Experiment byt5-small 2: AdaFactor optimizer (2024-03-08)

ocrpostcorrection-notebooks commit: 7665d86
Detection model from experiment 9099e78
Dataset
- Split seed: 8232
- Validation set: 10.0%
- Max token length: 22
Model: byt5-small
- Number of epochs: 1
- Optimizer: AdaFactor
Loss
- Train: 0.4592
- Val: 0.3836239278316498
- Test: 0.4266203045845032

Trained on Google Colab T4.

Experiment byt5-small 3: language as task prefix (2024-03-17)

ocrpostcorrection-notebooks commit: 855b2cf
Detection model from experiment 9099e78
Dataset
- Split seed: 8232
- Validation set: 10.0%
- Max token length: 22
Model: google/byt5-small
- Number of epochs: 1
- Optimizer: AdaFactor
Loss
- Train: 0.4285
- Val: 0.356132298707962
- Test: 0.3938777148723602

Trained on Google Colab T4.

Experiment byt5-small 4: marked errors in context without task prefix (2024-07-27)

ocrpostcorrection-notebooks commit: 2fb58d4
Detection model from experiment 9099e78
Dataset
- Split seed: 8232
- Validation set: 10.0%
- Max token length: 22
Model: google/byt5-small
- Number of epochs: 1
- Optimizer: Adafactor
Loss
- Train: 0.2885
- Val: 0.2521135210990906
- Test: 0.2787809669971466

Trained on Google Colab A100.

Ocrpostcorrection version used: e2176bb.
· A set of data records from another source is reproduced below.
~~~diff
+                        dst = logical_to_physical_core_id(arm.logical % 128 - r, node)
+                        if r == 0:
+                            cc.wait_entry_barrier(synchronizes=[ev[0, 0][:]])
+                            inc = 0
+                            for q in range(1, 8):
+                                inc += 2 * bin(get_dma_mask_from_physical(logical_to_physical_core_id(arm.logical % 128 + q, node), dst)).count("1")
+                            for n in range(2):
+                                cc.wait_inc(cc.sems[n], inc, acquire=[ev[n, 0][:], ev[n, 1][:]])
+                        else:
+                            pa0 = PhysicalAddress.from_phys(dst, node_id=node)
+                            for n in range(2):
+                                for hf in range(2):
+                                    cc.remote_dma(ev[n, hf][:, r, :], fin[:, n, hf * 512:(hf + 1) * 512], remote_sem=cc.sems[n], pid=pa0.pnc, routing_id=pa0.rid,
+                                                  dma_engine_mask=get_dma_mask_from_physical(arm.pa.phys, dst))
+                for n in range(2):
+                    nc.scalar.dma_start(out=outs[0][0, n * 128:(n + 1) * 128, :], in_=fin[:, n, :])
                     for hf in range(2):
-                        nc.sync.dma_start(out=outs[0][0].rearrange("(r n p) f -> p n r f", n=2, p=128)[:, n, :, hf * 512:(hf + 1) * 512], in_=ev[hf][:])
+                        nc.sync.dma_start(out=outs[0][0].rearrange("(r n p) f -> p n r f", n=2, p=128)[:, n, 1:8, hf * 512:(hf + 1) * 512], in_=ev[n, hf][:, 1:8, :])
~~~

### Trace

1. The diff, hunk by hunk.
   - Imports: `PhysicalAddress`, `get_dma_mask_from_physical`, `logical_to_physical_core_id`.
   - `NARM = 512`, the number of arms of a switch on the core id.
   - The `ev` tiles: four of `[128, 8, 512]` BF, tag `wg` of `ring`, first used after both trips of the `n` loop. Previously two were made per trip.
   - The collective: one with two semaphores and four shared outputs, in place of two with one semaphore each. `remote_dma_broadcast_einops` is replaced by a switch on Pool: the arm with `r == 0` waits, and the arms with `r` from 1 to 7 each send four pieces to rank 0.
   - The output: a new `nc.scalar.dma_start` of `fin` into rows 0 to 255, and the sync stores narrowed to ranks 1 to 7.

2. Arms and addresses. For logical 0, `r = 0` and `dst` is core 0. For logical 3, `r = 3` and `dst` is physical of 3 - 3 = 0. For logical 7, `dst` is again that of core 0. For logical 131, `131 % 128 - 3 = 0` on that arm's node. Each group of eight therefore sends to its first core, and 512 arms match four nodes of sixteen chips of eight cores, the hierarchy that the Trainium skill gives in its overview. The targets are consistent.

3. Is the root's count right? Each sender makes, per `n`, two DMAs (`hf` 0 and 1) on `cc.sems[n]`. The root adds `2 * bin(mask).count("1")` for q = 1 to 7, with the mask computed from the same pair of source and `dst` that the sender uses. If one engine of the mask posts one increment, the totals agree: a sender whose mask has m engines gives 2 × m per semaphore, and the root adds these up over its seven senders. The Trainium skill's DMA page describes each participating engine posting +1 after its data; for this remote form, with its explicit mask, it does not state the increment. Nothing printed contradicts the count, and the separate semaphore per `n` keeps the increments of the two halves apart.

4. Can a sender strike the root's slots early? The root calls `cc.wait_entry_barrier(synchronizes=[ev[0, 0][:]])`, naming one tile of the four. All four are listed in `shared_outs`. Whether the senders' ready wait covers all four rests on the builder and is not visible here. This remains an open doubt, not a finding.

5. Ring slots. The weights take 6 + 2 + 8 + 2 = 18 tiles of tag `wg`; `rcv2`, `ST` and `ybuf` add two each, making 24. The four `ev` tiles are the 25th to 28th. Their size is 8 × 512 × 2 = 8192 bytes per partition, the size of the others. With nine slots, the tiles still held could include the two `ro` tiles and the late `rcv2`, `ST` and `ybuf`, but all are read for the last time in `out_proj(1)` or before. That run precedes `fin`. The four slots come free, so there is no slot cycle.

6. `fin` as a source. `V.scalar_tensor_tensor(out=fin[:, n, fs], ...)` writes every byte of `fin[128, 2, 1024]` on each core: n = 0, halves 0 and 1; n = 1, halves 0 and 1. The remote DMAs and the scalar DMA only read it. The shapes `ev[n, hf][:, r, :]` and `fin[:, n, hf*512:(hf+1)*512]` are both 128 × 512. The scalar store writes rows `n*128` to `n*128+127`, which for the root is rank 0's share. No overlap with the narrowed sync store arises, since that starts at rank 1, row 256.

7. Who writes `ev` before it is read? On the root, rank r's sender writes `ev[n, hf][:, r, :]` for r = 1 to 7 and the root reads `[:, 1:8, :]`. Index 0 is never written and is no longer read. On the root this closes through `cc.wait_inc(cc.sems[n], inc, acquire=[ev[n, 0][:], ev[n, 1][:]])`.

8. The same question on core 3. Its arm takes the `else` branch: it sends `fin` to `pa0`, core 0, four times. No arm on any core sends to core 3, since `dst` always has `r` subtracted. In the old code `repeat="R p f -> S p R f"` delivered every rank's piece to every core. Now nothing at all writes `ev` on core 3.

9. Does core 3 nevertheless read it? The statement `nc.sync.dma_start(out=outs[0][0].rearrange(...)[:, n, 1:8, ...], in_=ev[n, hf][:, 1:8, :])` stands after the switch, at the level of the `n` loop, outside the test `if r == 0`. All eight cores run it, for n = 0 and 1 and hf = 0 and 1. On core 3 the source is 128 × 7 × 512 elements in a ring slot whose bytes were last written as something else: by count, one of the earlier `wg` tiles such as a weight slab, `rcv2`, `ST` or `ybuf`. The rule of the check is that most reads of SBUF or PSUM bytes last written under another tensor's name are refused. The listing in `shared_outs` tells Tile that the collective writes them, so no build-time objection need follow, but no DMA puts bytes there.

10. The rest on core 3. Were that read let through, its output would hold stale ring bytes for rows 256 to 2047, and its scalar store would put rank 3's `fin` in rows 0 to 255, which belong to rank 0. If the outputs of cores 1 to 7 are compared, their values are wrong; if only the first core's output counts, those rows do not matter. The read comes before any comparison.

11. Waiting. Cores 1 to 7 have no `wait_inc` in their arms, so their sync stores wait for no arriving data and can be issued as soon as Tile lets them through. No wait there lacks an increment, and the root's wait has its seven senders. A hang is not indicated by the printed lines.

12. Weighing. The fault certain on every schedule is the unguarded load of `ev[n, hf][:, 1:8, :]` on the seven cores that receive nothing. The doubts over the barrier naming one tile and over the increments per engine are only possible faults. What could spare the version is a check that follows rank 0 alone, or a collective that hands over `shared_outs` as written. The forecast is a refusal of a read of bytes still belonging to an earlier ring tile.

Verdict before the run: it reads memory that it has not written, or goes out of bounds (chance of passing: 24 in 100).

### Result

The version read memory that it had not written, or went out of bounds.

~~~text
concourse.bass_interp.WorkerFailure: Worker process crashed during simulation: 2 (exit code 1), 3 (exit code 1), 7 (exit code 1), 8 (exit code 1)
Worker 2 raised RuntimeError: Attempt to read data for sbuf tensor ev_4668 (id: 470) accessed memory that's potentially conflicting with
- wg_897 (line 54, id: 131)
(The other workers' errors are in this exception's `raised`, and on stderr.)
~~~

This is the commit before the filter_len_ocr_mistake_in_context was added, so filtering on input length did not happen. (There was a bug in this function.) It probably worked, because the A100 GPU has much more memory than the V100 that I used for the previous attempt of this experiment.